A popular criticism is that Erdoğan should not exploit the German Turks. Federal President Steinmeier has done the same in Türkiye.

Federal President Steinmeier stands in front of a kebab skewer and cuts it

Failed gesture: Federal President Steinmeier in Istanbul Photo: Bernd von Jutrczenka/dpa

Germans like to queue for half an hour to eat their favorite kebab. As naturally as they complain about Deutsche Bahn when they arrive five minutes late. Because kebab is quality of life, lifestyle, philosophy of life. But kebab can also be stunning. This is the dialectic of kebab.

This is what you need to know if you want to understand the great enthusiasm generated by the gift from German President Frank-Walter Steinmeier on the occasion of his visit to Turkey. On his three-day trip he took Berlin restaurateur Arif Keleş with him and he in turn took his 60 kilo kebab skewer. At the reception at the German ambassador's summer residence in Istanbul's Tarabya district, Keleş showed his work to the public, including posing Steinmeier cutting kebab for the cameras, the gesture once iconized by Angela Merkel.

Reactions of shame and indignation predominated: the media called it “doner diplomacy” and the lawyer Seda Başay-Yıldız tweeted Like many others: “Speechless when they reduce you to a 'döner kebab'.” He represented the relatives of the victims of the far-right NSU murders, which for years were trivialized by the German public as “döner kebab murders.”

Of course, the popular cultural asset Döner can be presented as a symbol of the German-Turkish success story, just as the creators of the gift idea intended. But is this appropriate, given the political environment in Germany, in which a party that does not want German Turks to return to the kebab skewer, but rather out of Germany altogether, is gaining enormous strength?

Why is Steinmeier “paying tribute” in Türkiye?

However justified this question may be due to the disappointment it entails, it has obscured other questions in the debate of recent days that are quite serious and are not intended to be rhetorical at all:

Why does Steinmeier “pay tribute” to the “lifelong achievements of Turkish immigrants in Germany” (“Tagesschau”) during a visit to Turkey when these “Turkish immigrants” and their descendants live in Germany? Why does she focus her visit to Turkey on this topic, which deals with diplomatic relations with a country to which today many Germans of Turkish origin only go on vacation?

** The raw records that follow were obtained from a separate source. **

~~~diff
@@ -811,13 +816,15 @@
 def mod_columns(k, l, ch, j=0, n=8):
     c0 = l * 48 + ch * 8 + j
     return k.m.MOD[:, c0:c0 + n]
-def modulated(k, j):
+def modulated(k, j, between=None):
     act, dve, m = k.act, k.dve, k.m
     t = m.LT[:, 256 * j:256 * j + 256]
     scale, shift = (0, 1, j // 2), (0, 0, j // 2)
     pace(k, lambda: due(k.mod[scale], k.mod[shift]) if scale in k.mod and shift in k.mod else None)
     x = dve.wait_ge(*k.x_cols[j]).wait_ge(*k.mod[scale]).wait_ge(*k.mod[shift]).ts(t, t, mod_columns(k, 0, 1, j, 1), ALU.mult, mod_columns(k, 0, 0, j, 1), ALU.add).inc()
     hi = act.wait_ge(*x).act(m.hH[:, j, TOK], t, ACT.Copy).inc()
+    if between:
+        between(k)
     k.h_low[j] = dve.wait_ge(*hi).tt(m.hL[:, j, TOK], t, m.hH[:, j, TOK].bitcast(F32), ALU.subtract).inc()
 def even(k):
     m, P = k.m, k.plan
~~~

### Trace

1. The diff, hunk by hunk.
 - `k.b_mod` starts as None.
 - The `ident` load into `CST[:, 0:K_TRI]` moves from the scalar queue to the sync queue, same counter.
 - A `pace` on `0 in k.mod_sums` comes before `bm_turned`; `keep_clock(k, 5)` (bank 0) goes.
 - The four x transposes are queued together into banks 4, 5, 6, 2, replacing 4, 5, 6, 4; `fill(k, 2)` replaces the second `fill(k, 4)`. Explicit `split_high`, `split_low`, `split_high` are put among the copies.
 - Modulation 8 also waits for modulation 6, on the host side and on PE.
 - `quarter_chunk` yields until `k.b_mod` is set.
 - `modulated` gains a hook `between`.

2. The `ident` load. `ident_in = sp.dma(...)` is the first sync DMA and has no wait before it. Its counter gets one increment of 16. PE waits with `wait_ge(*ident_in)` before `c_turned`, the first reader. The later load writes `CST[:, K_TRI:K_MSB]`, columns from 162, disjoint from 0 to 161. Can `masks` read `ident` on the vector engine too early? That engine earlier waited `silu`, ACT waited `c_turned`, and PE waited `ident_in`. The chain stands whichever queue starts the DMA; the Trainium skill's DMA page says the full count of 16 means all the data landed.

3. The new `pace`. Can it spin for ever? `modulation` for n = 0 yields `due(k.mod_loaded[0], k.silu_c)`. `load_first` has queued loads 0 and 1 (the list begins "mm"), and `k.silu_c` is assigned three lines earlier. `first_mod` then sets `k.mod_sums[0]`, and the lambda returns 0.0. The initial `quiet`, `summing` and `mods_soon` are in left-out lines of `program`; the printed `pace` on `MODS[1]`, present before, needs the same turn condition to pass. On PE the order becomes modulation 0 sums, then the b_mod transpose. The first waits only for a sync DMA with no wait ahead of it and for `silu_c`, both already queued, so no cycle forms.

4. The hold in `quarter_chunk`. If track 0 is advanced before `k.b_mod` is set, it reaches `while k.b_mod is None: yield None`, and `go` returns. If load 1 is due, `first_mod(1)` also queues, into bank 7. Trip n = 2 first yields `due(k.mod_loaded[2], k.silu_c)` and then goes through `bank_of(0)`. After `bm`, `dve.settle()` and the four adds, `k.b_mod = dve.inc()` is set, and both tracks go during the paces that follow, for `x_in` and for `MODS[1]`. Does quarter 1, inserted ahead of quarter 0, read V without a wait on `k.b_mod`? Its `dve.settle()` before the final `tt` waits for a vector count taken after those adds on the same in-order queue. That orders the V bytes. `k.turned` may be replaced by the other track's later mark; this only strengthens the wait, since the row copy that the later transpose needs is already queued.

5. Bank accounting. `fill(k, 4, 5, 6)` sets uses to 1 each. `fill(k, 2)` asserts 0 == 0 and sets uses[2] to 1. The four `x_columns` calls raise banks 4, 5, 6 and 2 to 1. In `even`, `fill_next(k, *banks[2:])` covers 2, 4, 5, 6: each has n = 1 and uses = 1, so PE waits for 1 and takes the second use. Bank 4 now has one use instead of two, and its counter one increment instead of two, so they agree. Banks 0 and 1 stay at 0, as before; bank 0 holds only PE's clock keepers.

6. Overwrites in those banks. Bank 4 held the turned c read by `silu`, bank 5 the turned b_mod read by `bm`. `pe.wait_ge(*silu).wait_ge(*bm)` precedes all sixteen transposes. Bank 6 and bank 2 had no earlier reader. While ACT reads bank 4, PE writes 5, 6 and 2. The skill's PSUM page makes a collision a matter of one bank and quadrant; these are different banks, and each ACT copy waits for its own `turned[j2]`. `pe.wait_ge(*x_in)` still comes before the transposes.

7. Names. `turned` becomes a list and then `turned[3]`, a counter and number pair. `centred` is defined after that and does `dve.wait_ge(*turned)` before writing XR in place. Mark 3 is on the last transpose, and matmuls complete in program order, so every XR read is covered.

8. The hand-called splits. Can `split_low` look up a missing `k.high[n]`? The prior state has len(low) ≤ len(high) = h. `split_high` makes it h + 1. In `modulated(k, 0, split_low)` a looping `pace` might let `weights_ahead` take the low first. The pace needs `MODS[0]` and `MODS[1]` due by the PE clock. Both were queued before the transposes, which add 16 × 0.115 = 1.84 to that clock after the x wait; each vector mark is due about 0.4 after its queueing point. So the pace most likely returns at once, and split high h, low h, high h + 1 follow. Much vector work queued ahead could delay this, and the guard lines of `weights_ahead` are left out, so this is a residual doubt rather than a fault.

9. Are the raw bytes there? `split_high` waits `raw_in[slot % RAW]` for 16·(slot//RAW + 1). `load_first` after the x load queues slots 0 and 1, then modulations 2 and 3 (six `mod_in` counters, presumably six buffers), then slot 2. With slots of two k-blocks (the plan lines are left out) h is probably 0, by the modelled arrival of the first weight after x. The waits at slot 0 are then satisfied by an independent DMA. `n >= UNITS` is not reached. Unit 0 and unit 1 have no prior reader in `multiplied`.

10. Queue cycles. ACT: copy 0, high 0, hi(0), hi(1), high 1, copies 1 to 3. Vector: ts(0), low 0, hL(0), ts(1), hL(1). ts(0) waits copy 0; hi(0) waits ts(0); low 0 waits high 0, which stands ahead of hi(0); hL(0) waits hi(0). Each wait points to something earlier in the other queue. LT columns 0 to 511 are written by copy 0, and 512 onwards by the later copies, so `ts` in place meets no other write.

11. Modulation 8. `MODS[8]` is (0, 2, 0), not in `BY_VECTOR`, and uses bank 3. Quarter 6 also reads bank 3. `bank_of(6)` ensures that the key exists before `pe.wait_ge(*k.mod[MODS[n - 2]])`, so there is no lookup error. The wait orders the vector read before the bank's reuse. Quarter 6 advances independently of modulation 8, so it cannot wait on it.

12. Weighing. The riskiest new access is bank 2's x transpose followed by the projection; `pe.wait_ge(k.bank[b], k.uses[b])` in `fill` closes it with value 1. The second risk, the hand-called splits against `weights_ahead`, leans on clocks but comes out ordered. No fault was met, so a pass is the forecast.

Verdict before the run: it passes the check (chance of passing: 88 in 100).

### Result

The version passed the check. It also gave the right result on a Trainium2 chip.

And why hasn't she yet sufficiently acknowledged her life's work?

“Today there are almost three million people of Turkish origin living in our country who help mold and shape our society. “They helped build our country, they made it strong and they belong to the heart of our society,” said the federal president at the beginning of his visit at the Sirkeci train station in Istanbul. Except that the people he was talking about left this train station heading to Germany more than 60 years ago.

After years of discord, Germany and Türkiye are getting closer again. German diplomacy wants this, especially with a view to the wars in the Middle East and Ukraine and Turkish influence in them. This was demonstrated by the friendly treatment the presidents gave each other during this visit. The problem: there are no common points beyond the economic relations to which they can refer.

Doner kebab, sliced ​​and twisted

The contrasting attitudes toward war in the Middle East are just the most striking example of this. Another example is Steinmeier's three visits to politicians from the opposition CHP. It has been a long time since anyone has talked about the incompatible ideas between democracy and human rights. A version of the history of German-Turkish migration in which its painful and degrading aspects no longer appear remains the only thing that a federal president has at his disposal to create closeness.

Every time Turkish President Recep Tayyip Erdoğan has tried to absorb German Turks in recent years, for example before the Turkish elections, German politicians have criticized him. He sees them as voting animals and bargaining chips that can be manipulated. He should not mix his political interests with their concerns. But now the German federal president has mixed both things.

What the kebab represents, whether it appears as a symbol of self-empowerment and autonomy or exploitation and racism, depends on the context in which it is shot, cut and consumed.

As if he had to justify their existence, Steinmeier emphasized in his speech at the Sirkeci train station that guest workers and their descendants “are now making a decisive contribution to our prosperity in four generations” – and added economic benefits to their political benefits. . Restaurateur Keleş responded to a journalist who asked him about the secret of his kebab: “The meat, the sauces, the mix of spices… and always working in a clean and disciplined way.”